Hari Jum’at adalah hari yang paling Rara senangi, lihatlah bibirnya yang sejak tadi tidak berhenti mengukir senyuman, ia begitu bahagia mengingat jika dua hari kedepan adalah hari liburnya sebelum akhirnya akan bertemu kembali dengan hari senin. Saat ini Rara tengah fokus menatap layar komputer di depannya, tangan lentiknya menari lincah di atas keyboard, sesekali jarinya menaikkan kacamata anti radiasi komputer yang sedikit merosot di hidungnya yang minimalis itu. Ia begitu bersemangat menyelesaikan pekerjaan terakhirnya di minggu ini, hingga akhirnya sebuah suara membuat moodnya rusak dalam hitungan detik.

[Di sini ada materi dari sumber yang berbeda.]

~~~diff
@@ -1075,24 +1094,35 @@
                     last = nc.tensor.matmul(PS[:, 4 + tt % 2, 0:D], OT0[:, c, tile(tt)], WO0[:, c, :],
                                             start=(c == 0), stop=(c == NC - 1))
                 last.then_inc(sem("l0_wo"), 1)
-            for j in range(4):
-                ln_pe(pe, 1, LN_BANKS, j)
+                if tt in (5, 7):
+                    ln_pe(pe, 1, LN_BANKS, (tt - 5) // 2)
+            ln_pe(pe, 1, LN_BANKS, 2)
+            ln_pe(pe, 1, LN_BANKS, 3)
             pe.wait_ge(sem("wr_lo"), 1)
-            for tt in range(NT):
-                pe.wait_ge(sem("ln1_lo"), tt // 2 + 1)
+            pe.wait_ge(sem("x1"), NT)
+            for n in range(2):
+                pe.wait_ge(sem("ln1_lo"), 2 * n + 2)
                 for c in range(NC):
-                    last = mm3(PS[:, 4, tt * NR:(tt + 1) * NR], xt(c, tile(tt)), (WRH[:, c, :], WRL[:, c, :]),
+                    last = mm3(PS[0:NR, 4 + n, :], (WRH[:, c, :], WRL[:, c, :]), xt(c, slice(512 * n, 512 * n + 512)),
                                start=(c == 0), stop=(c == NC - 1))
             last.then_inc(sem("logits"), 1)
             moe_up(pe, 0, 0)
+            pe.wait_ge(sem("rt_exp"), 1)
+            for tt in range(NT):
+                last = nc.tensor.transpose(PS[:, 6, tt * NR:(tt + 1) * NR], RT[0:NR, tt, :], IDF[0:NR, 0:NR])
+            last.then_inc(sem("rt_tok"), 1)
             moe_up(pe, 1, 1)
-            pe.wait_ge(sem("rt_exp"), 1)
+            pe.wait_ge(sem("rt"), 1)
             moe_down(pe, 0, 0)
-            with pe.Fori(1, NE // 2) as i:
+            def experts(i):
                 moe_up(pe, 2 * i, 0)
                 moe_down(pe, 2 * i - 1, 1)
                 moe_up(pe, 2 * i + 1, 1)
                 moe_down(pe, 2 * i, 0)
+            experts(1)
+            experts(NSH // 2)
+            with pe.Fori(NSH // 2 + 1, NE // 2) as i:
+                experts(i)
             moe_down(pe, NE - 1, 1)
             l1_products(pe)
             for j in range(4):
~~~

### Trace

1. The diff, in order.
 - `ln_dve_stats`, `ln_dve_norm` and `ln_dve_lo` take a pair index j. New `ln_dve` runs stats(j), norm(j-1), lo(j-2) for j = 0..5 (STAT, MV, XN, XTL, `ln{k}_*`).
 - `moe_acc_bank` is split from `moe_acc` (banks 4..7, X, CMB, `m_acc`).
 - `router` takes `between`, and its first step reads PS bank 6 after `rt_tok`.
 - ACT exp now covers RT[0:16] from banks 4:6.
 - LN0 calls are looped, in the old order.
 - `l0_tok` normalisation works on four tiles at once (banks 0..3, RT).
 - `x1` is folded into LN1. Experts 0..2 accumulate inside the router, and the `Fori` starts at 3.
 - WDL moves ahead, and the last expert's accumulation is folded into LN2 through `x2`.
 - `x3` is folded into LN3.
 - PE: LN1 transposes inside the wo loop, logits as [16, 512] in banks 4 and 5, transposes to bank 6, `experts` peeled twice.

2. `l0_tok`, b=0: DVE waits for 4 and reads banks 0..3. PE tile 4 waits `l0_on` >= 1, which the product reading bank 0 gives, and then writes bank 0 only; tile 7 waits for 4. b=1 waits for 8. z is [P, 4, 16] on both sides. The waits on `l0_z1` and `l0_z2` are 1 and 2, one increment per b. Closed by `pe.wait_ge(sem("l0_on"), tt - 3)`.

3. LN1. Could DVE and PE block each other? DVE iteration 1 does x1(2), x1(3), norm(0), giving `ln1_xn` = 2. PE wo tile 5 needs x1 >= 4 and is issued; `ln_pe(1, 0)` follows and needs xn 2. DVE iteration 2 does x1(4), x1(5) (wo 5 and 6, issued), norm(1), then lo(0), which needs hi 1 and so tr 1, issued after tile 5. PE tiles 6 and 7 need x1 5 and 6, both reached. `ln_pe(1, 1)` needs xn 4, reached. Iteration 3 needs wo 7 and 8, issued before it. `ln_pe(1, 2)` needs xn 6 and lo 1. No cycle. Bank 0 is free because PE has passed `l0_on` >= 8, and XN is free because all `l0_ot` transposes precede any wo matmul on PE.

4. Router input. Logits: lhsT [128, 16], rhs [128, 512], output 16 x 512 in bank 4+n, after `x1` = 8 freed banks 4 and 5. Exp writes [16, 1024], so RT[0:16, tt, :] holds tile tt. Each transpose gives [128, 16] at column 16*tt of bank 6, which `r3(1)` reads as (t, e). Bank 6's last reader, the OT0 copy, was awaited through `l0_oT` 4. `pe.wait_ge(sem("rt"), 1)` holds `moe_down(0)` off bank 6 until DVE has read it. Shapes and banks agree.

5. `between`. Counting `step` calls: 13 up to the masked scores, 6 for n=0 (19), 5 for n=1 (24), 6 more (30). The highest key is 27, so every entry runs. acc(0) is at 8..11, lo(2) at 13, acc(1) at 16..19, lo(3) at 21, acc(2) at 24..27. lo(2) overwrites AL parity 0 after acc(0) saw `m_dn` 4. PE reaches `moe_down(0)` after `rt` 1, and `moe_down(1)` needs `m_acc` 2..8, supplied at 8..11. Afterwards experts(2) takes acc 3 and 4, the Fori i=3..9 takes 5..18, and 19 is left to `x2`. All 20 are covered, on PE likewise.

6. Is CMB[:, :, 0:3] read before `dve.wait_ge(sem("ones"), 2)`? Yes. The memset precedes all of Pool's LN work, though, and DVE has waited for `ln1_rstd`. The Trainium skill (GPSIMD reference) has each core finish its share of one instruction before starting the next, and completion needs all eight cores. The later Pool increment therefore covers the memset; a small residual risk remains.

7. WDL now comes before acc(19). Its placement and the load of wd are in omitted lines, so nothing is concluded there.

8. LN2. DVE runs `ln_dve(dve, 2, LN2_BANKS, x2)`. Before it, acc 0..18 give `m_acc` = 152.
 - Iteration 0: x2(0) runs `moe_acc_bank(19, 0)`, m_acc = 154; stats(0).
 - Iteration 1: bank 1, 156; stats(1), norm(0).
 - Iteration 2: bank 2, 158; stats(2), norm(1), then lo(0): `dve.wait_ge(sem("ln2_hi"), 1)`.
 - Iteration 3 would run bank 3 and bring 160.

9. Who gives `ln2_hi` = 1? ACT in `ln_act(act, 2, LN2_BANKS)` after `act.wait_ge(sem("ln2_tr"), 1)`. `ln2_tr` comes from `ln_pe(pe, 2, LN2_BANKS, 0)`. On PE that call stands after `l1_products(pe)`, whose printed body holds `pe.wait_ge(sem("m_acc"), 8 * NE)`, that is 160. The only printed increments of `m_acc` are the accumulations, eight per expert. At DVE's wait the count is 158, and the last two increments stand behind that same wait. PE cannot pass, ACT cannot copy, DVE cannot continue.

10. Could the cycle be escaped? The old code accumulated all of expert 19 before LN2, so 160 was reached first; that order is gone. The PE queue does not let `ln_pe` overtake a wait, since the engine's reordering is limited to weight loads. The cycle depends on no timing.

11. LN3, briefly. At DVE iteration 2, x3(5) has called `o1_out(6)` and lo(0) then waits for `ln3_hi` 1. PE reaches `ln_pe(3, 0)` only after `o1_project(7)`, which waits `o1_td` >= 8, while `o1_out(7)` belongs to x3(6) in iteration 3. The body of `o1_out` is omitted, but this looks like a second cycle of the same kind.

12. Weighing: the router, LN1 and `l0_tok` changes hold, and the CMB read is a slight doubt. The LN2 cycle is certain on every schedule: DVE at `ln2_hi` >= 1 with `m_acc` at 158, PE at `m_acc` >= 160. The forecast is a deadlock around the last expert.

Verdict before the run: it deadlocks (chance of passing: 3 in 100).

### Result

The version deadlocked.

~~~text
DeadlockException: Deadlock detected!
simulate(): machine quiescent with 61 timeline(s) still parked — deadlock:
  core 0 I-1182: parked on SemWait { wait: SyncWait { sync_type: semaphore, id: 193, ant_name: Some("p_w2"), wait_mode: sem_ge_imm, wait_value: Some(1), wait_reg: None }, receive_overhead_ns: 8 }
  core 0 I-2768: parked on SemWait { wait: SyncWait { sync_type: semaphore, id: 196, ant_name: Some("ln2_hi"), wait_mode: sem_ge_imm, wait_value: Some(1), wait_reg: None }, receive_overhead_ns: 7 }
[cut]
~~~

“Ra, weekend besok gue saranin lu ke car free day deh siapa tahu lu ketemu jodoh disana, jangan di kamar mulu, ntar sampai nenek-nenek lu gak laku,” itu adalah suara wakil ketua divisinya, namanya Mifta, seorang perempuan berumur 42 tahun dan ia sedikit sombong dengan selalu mengatakan kepada Rara sewaktu ia seumuran Rara saat ini ia sudah mempunyai anak berumur 10 tahun, dan Rara sudah muak mendengar cerita Mifta yang selalu di ulang-ulang jika ia sudah menikah di umur 20 tahun. Sebenarnya Rara ingin sekali menjawab dengan ketus omongan atasannya ini, tapi ia hanya malas jika masalah jadi panjang.
“Kamu tahu Ra, dulu aku sudah menikah di umur 20 tahun dan,”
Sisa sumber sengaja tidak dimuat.